Caitlyn, a 15-month-old chocolate staffie, was found wandering along the streets of Charleston, S.C., seemingly looking for her former home. The dog probably had wandered for at least a day, or even two, seeking safety and security after being horribly abused. Her jaw was bound so tightly in thin black electrical tape that the blood flow had been cut off and her tongue was trapped between her teeth, officials said.
The 38-pound dog, a mixed breed but primarily Staffordshire bull terrier, had to go through special surgery to repair the damage. Authorities say the torture lasted up to 48 hours. During the late-spring heat that reached the 80s in the Southern city, Caitlyn couldn’t eat, and perhaps more damaging, couldn’t drink. Facial tissue died, said Aldwin Roman, director of anti-cruelty and outreach for the Charleston Animal Society.
“To leave this dog in pain, unable to eat or drink, and to now leave her in the position where her life is at stake because she may lose her tongue, is heartbreaking,” Roman told the Los Angeles Times on Tuesday. He described the treatment of Caitlyn as malicious.
The shelter deals with an estimated 20,000 animals a year, mainly dogs and cats, but the occasional horse and coyote as well.
William Leonard Dodson, 41, was ordered held in lieu of a $50,000 bond on a felony charge of ill-treatment to animals, Roman said after the bail hearing Tuesday. The charges carry a maximum penalty of five years in prison and a $5,000 fine.
The shelter became aware of Caitlyn in May 2014, when as a 3-month-old puppy she was brought in to be spayed and microchipped, Roman said. A year later, the dog was on the street, her muzzle imprisoned by tape.
Because the shelter had records on the dog, officials knew her name and age, Roman said. But exactly how she ended up on the street last week remains unclear. Officials were still investigating the downward arc of the dog’s life.

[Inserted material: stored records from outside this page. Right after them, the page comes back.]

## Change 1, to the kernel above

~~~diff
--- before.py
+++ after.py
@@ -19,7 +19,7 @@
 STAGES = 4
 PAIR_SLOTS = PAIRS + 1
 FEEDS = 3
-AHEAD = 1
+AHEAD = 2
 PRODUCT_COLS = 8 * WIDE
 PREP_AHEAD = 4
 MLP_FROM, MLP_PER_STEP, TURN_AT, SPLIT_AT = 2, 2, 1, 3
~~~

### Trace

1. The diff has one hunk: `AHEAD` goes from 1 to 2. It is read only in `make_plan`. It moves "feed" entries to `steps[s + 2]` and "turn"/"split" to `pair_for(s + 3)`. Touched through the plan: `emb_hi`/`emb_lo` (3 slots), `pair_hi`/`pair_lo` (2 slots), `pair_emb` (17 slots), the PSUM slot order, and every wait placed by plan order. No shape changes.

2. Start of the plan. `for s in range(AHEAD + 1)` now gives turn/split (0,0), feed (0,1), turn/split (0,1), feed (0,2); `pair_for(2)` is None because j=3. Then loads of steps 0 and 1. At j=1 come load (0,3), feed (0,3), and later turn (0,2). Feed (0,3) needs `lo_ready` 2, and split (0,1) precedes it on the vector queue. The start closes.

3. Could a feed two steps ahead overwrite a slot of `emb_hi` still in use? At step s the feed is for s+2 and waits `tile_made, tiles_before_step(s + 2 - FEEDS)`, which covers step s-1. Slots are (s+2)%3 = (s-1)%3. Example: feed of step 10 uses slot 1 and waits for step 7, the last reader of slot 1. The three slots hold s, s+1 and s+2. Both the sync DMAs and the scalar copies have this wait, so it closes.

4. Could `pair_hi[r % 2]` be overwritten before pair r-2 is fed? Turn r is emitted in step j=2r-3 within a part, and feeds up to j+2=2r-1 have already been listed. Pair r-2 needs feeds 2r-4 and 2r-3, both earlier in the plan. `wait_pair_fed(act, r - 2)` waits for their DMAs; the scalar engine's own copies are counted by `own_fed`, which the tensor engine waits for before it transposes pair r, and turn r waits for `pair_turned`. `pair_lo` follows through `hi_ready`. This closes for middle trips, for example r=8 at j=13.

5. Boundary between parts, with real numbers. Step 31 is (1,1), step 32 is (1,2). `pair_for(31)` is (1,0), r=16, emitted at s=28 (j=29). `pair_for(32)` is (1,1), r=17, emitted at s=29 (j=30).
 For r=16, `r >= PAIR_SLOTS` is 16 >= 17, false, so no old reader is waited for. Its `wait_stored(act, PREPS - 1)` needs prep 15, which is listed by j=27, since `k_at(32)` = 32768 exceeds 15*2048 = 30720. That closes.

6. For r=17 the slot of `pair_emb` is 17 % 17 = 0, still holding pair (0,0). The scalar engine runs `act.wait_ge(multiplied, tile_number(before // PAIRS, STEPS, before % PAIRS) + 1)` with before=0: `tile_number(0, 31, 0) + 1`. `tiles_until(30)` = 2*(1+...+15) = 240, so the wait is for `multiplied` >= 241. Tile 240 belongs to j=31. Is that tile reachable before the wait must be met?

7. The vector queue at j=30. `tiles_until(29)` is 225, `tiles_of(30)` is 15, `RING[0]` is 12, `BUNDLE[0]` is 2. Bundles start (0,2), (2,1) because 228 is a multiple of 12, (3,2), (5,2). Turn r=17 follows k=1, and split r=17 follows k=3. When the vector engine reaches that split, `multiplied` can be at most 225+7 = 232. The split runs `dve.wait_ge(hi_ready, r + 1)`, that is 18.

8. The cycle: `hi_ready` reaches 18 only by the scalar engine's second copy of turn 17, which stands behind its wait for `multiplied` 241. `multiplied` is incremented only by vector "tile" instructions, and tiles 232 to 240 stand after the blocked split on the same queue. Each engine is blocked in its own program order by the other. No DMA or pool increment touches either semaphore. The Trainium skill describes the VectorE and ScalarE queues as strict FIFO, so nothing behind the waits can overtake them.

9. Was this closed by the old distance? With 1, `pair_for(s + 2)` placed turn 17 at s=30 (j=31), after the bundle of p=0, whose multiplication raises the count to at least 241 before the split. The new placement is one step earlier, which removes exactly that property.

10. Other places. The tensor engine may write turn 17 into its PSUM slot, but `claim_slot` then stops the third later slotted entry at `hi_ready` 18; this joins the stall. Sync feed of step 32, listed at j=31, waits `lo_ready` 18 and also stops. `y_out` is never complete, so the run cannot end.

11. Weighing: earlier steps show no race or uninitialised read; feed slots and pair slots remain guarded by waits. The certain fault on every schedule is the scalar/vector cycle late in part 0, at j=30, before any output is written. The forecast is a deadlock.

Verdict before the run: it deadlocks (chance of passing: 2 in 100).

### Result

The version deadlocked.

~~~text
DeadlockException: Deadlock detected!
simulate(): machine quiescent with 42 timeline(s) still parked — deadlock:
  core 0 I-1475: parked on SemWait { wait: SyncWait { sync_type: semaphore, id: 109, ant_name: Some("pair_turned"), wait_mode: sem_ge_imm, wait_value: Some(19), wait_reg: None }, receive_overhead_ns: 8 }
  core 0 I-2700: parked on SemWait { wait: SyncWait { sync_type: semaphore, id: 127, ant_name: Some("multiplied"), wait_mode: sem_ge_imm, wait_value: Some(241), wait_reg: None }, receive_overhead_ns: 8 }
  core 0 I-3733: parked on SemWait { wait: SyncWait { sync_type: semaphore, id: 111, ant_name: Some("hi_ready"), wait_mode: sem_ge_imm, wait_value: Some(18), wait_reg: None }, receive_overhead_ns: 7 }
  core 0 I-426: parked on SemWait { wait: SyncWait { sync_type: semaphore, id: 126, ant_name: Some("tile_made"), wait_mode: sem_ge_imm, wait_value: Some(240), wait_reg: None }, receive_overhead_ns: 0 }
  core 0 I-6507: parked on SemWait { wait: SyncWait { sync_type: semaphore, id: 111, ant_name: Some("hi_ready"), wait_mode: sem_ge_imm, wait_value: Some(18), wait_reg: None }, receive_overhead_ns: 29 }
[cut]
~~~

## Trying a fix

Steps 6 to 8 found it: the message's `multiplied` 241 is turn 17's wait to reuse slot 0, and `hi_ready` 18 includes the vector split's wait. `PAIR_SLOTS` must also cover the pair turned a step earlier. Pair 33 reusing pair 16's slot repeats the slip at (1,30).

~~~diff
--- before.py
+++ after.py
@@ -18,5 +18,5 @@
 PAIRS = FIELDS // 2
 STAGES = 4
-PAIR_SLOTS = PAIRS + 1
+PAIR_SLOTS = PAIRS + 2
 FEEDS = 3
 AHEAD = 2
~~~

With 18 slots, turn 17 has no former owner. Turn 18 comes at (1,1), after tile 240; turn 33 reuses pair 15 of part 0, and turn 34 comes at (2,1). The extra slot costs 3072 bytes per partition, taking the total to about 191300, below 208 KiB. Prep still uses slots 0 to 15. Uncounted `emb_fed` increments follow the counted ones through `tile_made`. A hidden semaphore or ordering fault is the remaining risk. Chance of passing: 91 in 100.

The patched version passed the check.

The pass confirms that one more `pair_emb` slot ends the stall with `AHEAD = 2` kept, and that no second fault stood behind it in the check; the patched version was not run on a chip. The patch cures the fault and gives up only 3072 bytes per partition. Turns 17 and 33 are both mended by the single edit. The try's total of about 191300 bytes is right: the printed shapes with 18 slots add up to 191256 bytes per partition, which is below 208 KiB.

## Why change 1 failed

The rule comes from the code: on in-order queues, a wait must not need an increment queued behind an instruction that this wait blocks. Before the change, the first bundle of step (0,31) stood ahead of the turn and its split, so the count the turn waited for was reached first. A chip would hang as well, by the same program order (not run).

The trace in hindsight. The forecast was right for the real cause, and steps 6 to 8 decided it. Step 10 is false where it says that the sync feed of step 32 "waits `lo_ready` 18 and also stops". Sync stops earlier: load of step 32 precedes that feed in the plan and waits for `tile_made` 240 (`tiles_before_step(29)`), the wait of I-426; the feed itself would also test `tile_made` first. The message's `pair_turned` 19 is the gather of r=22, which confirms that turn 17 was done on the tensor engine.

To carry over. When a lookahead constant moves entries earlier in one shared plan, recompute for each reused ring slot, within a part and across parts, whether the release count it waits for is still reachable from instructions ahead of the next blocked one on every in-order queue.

“The damage happens, then she gets away from the last person and runs back seeking her previous home,” Roman said. Someone called 911 and police contacted the shelter, which is under contract to supply aid.
Caitlyn was brought back to the shelter, where the tape was carefully removed to minimize the pain, protect the trapped tongue and preserve evidence.

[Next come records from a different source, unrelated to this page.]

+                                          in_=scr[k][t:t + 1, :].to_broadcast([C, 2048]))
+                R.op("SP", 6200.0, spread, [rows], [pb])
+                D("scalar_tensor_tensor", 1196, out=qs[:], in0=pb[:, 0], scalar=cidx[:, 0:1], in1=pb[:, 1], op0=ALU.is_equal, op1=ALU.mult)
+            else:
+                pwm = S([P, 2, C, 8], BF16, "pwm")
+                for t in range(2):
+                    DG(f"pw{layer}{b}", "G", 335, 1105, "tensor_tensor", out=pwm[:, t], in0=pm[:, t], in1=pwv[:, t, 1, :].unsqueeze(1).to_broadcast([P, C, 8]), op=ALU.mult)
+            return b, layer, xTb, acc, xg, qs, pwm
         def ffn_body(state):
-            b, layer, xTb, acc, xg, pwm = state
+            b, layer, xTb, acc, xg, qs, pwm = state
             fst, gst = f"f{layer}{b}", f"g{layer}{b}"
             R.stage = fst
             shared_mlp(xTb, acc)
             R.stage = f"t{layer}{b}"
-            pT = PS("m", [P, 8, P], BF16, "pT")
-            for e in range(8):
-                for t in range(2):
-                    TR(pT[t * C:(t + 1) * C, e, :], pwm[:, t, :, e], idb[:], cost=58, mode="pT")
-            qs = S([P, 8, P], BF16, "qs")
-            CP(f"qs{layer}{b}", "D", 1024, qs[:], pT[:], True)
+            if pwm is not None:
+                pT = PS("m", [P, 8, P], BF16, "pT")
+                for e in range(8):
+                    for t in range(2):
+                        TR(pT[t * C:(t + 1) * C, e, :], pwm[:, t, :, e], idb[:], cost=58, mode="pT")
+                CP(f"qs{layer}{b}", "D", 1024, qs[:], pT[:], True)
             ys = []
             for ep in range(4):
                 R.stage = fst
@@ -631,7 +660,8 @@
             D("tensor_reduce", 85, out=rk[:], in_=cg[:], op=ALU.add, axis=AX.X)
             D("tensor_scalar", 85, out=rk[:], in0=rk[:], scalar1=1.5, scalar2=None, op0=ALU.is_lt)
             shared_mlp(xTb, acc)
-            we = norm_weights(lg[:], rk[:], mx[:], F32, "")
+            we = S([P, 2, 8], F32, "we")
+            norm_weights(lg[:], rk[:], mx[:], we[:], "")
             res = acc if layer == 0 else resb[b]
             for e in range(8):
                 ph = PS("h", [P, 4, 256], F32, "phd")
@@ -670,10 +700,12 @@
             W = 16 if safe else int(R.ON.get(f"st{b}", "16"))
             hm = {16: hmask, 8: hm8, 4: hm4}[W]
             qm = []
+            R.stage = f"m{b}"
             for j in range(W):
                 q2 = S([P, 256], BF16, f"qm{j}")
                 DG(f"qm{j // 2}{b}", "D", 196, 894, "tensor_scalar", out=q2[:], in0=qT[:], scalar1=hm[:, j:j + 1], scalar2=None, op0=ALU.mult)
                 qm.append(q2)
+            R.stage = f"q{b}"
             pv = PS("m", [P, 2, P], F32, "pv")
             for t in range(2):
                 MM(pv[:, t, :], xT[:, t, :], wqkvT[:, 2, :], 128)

The dog was transferred to Veterinary Specialty Care in Mt. Pleasant, S.C., where the surgery was performed and her rehabilitation is underway.
The total cost of care, surgery and boarding is expected to reach $5,000 and will be paid out of contributions to a general animal help fund run by the shelter.
Caitlyn “has been sweet the whole time she was with us,” Roman said. “She has shown some fear at men, but given what she went through, that’s not surprising at all.”